Elles sont quatre : il y a Nene la romantique, Ira la cérébrale, Dina l'idéaliste et Keto l'observatrice. Voisines depuis l'enfance, elles grandissent ensemble à Tbilissi, en Géorgie, au moment où l'Union soviétique s'effrondre et où se pose la question de l'avenir de leur pays. Chacune à leur manière, les quatre amies vont faire l'expérience de l'amour, de l'espoir, de la déception, de la trahison, et être confrontées aux conséquences, dans leur vie privée, de ces événements politiques et historiques qui feront bifurquer à jamais leurs existences.
L’auteure est une jeune femme, née en 1983 à Tbilissi (Géorgie). Venue en Allemagne en 2003 pour étudier la mise en scène et la dramaturgie, elle vit aujourd'hui à Hambourg et écrit en allemand. Elle s'est d'abord fait connaître comme auteure et metteuse en scène de théâtre (elle a écrit 13 pièces). En 2011, elle a reçu le Prix du premier roman du Buddenbrookhaus Lübeck pour son livre Juja (non publié en France). Mon doux jumeau – son premier livre traduit en français – a été récompensé la même année par le Prix des éditeurs indépendants.
Je n'aurais jamais imaginé la rencontrer. Je la découvre discrète, posée, ne refusant de répondre à aucune question. Comment une femme si simple a-t-elle pu écrire un roman aussi puissant, avec une dimension épique digne des grandes sagas du XIX° siècle ?
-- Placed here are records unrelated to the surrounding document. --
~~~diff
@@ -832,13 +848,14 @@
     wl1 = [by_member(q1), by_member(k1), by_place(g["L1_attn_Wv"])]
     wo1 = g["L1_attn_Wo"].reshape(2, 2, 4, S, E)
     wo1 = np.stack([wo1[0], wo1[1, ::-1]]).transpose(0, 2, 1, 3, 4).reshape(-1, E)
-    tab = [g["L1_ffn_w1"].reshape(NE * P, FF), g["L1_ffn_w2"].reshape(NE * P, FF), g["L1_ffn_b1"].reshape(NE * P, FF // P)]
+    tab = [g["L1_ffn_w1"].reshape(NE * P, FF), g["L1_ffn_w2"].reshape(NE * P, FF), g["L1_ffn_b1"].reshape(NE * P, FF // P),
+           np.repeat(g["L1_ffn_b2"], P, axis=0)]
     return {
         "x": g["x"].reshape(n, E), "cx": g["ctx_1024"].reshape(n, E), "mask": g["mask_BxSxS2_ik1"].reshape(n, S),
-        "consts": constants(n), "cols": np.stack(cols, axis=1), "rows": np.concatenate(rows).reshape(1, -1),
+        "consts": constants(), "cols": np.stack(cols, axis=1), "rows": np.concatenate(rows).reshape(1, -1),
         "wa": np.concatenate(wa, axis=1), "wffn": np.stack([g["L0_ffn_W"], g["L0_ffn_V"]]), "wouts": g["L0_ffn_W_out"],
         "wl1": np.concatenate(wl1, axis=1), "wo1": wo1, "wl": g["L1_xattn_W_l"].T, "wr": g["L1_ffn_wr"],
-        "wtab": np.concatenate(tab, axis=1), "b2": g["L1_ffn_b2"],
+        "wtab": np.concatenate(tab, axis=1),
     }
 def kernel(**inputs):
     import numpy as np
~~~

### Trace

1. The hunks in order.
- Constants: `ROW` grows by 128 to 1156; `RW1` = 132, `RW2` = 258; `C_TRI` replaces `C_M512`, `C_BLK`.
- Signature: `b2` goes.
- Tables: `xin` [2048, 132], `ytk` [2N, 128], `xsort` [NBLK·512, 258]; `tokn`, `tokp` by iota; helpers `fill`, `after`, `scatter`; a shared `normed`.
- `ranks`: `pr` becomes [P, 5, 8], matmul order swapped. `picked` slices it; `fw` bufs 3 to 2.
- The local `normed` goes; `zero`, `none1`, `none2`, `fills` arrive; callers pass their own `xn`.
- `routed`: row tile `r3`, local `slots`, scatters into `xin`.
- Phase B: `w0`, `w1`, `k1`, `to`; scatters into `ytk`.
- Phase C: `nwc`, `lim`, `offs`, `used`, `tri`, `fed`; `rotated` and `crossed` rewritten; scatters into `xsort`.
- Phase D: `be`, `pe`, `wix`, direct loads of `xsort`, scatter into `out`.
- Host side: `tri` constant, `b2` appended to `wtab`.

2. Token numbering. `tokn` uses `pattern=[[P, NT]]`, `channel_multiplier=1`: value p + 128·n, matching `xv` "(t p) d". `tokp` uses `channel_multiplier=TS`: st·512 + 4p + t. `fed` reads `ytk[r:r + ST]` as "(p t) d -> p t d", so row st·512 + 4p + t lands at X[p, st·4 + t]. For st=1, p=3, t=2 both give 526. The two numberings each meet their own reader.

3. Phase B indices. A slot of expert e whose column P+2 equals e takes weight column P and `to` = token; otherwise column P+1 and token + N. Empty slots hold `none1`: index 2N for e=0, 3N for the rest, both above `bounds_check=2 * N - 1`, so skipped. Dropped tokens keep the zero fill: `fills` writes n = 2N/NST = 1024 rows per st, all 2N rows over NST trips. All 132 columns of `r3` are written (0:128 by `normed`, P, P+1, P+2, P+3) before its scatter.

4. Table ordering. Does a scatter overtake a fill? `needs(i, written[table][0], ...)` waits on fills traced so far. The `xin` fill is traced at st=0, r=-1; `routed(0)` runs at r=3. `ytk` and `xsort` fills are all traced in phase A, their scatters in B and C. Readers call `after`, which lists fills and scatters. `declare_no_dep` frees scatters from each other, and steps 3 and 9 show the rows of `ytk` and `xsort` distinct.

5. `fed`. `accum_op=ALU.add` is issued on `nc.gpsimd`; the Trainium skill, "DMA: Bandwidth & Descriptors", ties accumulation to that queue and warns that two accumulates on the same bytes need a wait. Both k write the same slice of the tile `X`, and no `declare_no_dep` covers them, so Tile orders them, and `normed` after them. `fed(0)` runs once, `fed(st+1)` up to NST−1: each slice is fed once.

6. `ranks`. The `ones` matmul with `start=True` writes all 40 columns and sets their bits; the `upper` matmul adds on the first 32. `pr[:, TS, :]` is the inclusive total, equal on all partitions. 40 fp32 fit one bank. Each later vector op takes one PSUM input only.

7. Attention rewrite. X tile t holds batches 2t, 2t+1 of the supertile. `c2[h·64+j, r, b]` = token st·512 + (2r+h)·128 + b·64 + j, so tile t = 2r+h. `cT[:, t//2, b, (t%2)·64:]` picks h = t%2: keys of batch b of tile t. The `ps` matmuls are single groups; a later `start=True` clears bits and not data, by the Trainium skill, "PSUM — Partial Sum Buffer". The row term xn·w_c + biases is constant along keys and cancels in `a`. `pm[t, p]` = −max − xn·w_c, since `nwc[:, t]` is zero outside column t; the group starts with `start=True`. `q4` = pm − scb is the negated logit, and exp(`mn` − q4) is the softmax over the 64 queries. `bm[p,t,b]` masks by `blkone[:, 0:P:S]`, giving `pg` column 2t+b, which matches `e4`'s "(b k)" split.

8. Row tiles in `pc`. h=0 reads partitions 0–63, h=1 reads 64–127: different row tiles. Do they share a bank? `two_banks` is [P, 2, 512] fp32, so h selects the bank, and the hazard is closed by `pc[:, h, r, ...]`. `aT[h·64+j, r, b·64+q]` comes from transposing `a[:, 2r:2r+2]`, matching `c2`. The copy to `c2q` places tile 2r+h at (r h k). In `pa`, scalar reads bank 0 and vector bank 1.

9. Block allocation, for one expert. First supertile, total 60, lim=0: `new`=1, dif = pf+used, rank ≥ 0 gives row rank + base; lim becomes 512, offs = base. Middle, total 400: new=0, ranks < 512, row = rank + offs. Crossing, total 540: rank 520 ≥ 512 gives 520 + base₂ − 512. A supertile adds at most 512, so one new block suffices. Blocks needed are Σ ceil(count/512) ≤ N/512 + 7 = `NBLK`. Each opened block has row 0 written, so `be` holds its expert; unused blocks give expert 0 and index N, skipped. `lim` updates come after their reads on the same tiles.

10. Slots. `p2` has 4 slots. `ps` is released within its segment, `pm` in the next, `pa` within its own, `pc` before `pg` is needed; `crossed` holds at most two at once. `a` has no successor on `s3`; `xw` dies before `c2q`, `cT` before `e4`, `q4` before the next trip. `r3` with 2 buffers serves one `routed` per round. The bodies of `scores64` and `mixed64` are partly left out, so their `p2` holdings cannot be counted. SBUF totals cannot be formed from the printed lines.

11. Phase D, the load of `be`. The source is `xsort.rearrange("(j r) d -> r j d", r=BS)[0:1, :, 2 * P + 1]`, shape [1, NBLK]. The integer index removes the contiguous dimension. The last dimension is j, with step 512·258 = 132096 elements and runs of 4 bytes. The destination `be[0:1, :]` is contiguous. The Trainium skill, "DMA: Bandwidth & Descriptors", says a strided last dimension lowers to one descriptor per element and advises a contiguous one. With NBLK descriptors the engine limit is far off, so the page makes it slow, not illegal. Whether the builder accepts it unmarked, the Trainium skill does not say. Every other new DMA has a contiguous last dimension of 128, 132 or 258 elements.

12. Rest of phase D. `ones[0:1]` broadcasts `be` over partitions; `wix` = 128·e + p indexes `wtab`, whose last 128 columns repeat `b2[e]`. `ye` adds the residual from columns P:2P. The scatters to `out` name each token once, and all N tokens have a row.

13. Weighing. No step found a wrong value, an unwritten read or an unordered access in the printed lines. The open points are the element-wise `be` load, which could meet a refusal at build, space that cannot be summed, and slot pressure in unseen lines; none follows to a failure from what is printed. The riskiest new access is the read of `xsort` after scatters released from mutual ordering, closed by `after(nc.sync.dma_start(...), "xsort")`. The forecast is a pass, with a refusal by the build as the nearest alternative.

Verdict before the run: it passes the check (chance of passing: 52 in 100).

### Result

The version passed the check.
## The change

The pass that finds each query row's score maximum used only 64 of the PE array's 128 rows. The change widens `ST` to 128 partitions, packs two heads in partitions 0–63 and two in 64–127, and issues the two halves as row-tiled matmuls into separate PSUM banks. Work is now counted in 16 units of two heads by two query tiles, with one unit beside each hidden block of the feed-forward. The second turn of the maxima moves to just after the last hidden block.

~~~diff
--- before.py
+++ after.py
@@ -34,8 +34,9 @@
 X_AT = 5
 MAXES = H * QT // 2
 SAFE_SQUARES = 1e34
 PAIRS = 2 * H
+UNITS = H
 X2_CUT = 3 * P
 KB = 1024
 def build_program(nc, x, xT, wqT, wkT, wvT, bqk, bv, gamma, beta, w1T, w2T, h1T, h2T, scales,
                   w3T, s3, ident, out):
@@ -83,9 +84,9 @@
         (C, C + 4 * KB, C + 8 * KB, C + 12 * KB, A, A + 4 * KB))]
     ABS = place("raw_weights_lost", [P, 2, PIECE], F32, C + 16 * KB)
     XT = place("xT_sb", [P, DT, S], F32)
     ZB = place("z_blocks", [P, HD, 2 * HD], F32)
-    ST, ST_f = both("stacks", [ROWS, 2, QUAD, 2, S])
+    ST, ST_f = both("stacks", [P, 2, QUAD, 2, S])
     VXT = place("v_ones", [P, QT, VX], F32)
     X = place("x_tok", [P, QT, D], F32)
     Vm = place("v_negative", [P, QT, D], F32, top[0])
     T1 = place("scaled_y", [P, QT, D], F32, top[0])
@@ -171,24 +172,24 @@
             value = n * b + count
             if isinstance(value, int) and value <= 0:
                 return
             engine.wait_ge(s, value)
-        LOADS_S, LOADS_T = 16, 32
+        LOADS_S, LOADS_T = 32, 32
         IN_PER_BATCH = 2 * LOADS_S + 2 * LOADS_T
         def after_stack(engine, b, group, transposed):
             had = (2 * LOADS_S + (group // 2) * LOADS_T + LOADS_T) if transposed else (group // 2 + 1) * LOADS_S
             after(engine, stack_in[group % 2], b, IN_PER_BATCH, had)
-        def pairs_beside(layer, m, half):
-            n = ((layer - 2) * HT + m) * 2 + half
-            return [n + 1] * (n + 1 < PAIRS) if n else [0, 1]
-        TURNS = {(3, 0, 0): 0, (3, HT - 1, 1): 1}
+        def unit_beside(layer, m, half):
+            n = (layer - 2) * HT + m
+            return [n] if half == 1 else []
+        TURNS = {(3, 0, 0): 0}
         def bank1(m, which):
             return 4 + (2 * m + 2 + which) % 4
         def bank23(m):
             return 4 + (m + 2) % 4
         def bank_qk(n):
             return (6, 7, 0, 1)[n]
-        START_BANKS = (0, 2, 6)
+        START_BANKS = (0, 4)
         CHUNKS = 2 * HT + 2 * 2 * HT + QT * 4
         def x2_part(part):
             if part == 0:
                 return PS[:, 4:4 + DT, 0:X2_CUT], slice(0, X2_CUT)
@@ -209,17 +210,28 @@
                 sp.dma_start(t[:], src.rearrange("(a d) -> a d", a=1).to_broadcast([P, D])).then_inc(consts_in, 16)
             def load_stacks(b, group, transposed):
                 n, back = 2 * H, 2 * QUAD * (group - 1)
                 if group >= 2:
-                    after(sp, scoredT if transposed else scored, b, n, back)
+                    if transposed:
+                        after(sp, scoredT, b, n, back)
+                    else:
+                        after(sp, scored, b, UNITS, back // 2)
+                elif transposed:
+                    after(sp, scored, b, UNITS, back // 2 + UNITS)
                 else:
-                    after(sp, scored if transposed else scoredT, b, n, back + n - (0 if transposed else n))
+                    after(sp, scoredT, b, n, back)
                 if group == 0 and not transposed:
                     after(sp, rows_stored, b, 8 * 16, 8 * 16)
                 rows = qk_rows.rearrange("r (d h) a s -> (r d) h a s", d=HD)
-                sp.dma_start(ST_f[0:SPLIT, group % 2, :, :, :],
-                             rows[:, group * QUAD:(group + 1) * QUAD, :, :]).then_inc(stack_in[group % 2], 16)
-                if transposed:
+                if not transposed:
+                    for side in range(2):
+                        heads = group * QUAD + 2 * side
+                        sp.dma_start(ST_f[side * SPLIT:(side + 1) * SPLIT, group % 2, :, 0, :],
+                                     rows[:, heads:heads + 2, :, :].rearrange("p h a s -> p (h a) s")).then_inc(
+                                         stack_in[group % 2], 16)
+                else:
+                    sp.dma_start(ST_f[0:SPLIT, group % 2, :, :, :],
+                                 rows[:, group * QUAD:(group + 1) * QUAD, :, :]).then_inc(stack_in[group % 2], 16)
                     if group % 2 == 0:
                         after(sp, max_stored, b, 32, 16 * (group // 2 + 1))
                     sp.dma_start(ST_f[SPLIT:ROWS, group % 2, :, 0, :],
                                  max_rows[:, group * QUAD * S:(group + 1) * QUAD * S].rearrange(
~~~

Le point de départ du livre est personnel avec pour toile de fond l’époque très sanglante de la post-pérestroïka qui a marqué son enfance. Les événements ont été très refoulés, si intensément que les faits étaient très éloignés de ce que lui racontèrent ensuite ses camarades allemands quand elle est arrivée dans ce pays. Elle donc a eu envie d’explorer la vérité.
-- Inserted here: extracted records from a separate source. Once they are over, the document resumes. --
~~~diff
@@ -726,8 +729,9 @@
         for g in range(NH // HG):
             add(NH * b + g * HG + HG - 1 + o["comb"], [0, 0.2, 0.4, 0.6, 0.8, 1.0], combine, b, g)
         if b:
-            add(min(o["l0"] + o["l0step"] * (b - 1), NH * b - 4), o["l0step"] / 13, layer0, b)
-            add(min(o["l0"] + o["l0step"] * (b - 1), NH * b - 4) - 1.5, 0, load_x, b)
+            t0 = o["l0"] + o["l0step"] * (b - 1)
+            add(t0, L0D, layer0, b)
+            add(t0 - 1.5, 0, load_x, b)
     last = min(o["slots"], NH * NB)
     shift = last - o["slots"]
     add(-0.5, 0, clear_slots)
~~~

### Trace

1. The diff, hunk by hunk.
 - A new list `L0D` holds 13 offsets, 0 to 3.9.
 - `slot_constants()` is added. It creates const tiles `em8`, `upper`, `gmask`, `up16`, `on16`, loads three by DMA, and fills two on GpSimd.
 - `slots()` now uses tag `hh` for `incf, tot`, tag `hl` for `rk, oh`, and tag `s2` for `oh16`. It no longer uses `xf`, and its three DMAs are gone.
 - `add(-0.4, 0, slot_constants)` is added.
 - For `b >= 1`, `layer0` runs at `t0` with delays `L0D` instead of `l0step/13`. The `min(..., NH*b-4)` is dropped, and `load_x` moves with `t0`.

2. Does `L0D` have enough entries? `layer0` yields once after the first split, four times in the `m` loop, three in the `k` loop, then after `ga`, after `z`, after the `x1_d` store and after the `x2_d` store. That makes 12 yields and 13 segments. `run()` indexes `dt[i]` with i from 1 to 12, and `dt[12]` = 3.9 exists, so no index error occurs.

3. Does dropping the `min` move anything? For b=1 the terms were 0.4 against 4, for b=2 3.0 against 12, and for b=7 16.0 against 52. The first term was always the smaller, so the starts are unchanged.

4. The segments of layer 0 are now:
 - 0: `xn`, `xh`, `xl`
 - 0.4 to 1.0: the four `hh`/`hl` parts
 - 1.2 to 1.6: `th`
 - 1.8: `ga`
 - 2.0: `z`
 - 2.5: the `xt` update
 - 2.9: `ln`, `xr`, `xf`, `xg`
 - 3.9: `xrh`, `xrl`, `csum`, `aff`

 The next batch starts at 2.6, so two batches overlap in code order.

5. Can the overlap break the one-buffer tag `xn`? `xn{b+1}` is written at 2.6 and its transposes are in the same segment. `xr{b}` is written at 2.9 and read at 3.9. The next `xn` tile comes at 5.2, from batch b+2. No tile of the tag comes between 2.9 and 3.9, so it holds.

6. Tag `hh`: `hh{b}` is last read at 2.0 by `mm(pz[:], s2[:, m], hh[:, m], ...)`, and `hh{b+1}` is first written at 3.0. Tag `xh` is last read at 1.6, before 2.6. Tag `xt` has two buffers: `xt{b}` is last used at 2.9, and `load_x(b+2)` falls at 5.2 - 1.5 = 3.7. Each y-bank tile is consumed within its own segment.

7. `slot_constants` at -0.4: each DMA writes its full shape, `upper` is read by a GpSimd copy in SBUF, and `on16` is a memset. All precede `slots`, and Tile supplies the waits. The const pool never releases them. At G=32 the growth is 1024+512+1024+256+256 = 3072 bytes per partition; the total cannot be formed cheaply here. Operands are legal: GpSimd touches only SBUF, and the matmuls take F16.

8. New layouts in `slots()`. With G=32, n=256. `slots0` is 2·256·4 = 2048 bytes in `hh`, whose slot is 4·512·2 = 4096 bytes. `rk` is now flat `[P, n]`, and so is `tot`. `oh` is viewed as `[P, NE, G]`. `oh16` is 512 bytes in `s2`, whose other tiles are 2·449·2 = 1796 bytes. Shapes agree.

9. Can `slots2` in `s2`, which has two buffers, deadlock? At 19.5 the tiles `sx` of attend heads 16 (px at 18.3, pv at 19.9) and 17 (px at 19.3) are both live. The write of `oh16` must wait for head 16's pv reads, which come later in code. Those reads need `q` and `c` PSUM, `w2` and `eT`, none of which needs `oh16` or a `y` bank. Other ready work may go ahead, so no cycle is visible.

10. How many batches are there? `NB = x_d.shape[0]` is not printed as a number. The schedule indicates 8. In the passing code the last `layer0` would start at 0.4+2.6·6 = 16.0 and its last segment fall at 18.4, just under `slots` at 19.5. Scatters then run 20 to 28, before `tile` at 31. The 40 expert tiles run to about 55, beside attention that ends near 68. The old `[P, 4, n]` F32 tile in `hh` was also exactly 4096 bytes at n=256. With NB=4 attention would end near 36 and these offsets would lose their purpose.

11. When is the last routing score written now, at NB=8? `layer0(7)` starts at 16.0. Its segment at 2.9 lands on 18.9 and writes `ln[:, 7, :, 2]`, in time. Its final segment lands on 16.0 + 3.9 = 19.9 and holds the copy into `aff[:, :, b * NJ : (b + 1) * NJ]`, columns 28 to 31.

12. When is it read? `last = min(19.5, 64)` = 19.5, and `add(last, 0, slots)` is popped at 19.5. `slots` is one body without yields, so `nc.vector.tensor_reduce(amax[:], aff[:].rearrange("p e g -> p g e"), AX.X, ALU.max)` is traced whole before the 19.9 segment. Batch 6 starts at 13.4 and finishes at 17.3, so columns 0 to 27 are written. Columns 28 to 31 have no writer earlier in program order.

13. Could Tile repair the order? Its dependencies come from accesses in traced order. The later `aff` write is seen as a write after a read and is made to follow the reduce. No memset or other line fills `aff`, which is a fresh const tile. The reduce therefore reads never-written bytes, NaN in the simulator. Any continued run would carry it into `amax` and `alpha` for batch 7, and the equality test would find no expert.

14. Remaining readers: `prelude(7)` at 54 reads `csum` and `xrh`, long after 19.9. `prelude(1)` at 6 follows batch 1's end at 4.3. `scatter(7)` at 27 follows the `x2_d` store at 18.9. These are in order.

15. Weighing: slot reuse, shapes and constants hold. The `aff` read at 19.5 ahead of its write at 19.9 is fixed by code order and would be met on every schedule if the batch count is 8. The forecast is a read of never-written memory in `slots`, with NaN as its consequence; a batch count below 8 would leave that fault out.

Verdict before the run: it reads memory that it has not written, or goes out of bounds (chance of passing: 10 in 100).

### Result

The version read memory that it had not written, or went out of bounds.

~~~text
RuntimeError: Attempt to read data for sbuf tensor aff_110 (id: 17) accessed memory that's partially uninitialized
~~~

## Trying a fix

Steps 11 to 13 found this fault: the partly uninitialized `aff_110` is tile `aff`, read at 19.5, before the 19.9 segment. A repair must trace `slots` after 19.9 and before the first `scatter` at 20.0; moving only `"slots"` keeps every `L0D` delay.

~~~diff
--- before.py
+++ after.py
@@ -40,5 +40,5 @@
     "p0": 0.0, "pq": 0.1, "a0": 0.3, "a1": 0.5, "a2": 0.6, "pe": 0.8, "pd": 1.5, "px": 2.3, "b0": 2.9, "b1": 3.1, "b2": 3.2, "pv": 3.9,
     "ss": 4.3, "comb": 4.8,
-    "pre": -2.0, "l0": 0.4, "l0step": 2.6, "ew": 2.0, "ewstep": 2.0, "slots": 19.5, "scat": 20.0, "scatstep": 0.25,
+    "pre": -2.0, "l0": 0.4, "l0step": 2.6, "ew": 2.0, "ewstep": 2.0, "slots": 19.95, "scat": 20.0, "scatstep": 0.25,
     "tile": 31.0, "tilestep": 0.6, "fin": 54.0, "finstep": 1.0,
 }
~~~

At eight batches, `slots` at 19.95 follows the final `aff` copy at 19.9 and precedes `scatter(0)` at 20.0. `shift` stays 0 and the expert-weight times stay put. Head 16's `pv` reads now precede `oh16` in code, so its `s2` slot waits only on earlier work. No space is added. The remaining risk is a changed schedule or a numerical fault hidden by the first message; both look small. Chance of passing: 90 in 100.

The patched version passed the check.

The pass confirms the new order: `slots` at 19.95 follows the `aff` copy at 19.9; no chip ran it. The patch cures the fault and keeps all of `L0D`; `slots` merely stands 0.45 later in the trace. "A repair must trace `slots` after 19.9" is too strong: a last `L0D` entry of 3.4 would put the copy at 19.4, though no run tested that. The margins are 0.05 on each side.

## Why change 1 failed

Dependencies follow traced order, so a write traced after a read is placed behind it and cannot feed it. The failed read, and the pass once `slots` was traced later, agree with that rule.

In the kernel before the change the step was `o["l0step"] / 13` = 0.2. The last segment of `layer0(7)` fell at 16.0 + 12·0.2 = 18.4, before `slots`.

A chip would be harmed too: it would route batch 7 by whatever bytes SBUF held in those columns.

Si l’arrière-plan est bien réel ce roman n’est cependant pas davantage autobiographique que les précédents. Tout le monde s’accordera à raconter l’obscurité (il y avait peu d’électricité), le froid, le manque de nourriture et la violence de cette dizaine d’années. Peut-être moins à souligner le rôle joué dans la guerre par une drogue comme l'héroïne (p.416).
Et lorsqu'elle fait dire à Keto dans mon imagination enfantine, les bolcheviks étaient les puissances maléfiques, des ténèbres, (qui resteront plus de 70 ans en Géorgie) on devine que c'est aussi ce qu'elle a ressenti (p.60).
Nino a cherché à retrouver les bruits et les odeurs de cette époque. Elle raconte l’anecdote si caractéristique de l’échelle : Je faisais mes devoirs habillée d'une combinaison de ski avec une camarade en haut d’une échelle. Ce qui pouvait passer pour une fantaisie imaginée par la grand-mère était en fait une manifestation de sagesse puisque, en tant que scientifique elle savait que la chaleur monte, d’autant plus dans ces pièces très hautes de plafond.
Nino voulait écrire sur l’amitié et tout ce qui touche au sexe féminin l'intéresse comme matière. Il faut rappeler que pendant cette période les femmes devaient organiser la vie, gérer la survie de la famille. Il leur a fallu trouver le moyen de s'adapter.
Elle a choisi d'écrire sur deux axes, le présent et le passé. Il a fallu trouver un motif plausible de retrouvailles des quatre amies. Quelque chose qui ne soit pas classique comme un mariage ou un enterrement. L’idée de l’exposition de photos de l’une d’elles, décédée entretemps, a permis d’instaurer de la fluidité dans le récit de la vie des quatre femmes, en les plaçant à égalité et en complémentarité. C'était aussi une situation idéale pour retourner dans le passé.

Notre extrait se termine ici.